Anatole Kaletsky is failing to declare his interest
The journalist writes a Times economics column while holding a stake in a fund management company, says Richard Brooks
One of Britain's foremost economic commentators has been analysing and predicting the financial markets without declaring his interest in a company trading in those very subjects, The First Post can reveal.
Award-winning financial journalist Anatole Kaletsky writes a weekly economics column in the Times, in which for a long time he has taken a far more upbeat tone than almost every other commentator on the world's financial woes.

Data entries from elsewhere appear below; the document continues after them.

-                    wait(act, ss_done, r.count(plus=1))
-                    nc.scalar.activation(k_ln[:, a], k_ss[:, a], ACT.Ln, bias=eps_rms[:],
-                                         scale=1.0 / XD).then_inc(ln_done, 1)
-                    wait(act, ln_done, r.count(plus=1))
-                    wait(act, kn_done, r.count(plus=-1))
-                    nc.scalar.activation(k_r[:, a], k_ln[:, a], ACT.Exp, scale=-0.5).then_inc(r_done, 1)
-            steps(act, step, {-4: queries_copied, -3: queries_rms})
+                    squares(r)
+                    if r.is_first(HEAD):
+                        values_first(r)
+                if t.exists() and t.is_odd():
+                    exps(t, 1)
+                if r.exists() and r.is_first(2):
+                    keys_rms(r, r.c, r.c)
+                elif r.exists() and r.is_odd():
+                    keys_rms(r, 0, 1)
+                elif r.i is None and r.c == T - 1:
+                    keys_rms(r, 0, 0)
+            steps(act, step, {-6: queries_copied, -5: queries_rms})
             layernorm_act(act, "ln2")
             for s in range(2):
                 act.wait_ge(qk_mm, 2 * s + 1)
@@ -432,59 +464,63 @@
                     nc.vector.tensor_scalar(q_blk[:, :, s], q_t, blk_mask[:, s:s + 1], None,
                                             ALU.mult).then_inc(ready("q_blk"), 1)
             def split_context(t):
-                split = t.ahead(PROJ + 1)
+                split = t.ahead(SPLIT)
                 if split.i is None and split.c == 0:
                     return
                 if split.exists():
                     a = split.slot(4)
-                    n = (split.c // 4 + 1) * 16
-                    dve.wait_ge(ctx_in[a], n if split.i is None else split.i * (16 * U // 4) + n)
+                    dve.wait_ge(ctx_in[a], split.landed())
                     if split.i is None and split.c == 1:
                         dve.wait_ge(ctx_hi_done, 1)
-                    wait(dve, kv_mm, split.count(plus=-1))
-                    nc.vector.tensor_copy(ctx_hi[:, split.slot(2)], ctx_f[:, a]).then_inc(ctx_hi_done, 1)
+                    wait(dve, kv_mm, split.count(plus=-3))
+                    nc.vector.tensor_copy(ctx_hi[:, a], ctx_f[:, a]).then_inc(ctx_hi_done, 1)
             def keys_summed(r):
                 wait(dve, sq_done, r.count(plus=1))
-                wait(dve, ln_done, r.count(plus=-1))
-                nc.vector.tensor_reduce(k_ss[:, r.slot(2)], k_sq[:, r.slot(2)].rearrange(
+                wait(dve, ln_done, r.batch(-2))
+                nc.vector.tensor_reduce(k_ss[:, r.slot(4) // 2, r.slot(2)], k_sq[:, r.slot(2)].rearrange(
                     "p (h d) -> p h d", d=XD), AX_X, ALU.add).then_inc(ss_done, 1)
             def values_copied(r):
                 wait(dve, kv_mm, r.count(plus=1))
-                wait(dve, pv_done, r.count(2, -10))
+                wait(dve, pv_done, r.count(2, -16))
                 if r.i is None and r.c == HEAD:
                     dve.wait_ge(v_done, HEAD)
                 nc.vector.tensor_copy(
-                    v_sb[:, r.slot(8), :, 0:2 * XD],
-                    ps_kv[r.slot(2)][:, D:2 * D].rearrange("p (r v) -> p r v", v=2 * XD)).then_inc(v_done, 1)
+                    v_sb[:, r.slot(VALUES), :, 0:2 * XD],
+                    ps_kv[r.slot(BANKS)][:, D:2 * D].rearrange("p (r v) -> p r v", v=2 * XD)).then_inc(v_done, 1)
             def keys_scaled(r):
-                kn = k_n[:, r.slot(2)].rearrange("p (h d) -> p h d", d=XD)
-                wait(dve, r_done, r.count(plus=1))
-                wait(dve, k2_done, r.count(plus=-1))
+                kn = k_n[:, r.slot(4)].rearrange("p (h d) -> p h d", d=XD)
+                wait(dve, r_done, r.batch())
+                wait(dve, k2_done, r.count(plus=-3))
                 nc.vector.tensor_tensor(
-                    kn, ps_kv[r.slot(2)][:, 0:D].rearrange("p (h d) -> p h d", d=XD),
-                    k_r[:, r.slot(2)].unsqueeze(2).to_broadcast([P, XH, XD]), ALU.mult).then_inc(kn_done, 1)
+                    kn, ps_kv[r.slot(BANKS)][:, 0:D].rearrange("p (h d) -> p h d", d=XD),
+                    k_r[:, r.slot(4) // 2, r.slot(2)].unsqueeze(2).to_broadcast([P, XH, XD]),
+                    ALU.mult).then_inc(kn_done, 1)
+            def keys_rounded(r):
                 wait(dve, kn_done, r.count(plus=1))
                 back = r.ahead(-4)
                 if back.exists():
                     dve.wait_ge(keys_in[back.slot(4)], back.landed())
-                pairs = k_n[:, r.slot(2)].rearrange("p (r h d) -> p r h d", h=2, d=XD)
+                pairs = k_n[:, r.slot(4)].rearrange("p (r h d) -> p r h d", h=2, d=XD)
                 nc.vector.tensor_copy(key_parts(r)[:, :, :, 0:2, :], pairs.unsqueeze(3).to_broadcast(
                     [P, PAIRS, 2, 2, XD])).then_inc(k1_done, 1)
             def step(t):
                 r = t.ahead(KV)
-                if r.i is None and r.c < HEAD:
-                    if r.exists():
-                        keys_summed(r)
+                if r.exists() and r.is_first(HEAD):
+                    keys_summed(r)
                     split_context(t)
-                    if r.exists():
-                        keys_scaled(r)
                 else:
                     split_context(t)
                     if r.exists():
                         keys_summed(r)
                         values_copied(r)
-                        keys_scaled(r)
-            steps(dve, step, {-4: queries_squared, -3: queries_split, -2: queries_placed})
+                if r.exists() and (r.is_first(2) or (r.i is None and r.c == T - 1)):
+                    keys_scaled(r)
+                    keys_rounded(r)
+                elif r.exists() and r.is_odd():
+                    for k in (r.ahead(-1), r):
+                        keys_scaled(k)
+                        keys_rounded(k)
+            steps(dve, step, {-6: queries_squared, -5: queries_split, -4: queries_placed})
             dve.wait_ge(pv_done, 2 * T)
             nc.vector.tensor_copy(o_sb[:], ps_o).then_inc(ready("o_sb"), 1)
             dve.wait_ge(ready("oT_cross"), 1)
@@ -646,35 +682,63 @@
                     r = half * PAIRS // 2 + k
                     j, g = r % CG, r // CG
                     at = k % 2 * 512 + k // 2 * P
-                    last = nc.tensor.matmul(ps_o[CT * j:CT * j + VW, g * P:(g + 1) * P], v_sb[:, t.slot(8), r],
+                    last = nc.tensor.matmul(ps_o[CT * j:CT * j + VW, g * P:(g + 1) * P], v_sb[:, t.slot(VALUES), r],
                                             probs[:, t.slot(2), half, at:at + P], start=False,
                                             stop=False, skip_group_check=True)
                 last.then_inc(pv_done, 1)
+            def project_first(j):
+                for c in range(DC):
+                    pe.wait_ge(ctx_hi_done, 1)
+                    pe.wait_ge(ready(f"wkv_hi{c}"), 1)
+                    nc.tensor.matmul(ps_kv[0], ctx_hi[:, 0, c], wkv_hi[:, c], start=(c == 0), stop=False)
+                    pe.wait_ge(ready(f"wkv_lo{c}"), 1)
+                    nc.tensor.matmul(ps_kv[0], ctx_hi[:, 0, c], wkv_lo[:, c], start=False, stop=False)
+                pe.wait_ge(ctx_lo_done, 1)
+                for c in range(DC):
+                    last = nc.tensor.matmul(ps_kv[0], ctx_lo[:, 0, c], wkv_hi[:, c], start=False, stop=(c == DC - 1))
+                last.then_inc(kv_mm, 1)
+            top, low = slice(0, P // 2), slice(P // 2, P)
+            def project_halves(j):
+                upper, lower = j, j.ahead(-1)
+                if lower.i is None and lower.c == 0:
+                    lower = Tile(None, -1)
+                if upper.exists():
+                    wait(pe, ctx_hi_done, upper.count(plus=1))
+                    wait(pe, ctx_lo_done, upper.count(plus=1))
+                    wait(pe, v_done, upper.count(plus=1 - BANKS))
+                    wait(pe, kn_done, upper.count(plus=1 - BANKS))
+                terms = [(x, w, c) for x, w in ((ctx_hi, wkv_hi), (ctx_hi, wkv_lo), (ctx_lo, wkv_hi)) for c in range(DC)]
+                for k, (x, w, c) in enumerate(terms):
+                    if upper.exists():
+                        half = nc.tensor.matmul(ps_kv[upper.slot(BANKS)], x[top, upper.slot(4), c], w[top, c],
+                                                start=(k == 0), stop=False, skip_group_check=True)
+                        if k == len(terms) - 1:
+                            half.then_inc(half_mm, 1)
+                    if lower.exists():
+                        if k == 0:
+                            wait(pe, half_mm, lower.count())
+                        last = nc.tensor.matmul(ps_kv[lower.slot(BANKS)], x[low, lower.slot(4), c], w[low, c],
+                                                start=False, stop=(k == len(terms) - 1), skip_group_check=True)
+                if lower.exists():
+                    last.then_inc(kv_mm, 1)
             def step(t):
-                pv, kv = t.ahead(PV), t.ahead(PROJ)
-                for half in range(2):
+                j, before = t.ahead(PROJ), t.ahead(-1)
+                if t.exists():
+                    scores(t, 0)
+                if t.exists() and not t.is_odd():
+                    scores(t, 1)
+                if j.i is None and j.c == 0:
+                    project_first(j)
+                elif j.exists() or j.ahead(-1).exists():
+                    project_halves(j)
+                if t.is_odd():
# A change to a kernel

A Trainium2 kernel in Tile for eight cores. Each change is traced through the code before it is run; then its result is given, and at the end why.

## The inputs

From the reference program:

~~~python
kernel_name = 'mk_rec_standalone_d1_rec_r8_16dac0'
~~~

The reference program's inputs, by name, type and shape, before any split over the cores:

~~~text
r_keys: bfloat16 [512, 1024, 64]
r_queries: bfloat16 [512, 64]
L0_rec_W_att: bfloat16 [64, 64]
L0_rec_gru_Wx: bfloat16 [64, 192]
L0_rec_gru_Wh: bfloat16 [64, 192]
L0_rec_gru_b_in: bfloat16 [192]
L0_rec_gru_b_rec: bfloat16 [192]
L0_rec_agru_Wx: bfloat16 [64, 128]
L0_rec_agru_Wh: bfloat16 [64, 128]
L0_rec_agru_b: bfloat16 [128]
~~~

In January this year, for example, he called the credit crisis "almost over". As stock markets tumbled in July he concluded another piece suggesting problems were overblown by declaring that "market prices are sometimes plain wrong".
What Kaletsky failed to mention in these and all his other weekly columns, as well as in several appearances as an economics pundit on TV programmes including the BBC's Newsnight, is that since 1999 he has been chief economist of a financial services company called GaveKal.
The firm, whose name is an amalgam of Kaletsky's and French co-founder Charles Gave's names, was initially set up as a pure research operation but in 2006 moved into fund management.
GaveKal's first fund, based in Ireland, is called GaveKal Platform Company fund. It is a 'long only' fund, which means that it only holds stocks rather than betting against them by 'shorting' them.
The 'platform companies' the fund invests in are firms that have outsourced most of their physical operations and trade on their brand and marketing, a trend catalogued in Kaletsky and Gave's book Brave New World.
GaveKal's website shows that at September this year the fund had a 'net performance' of -6.7 per cent and a 'rolling 12 month performance' of -16.3 per cent, reflecting worldwide stock market falls. In November 2007 Kaletsky acquired an even more explicit interest in the global financial crisis when GaveKal teamed up with a Texan firm "as a co-advisor of a hedge fund whose purpose is to profit from the unfolding European credit crunch".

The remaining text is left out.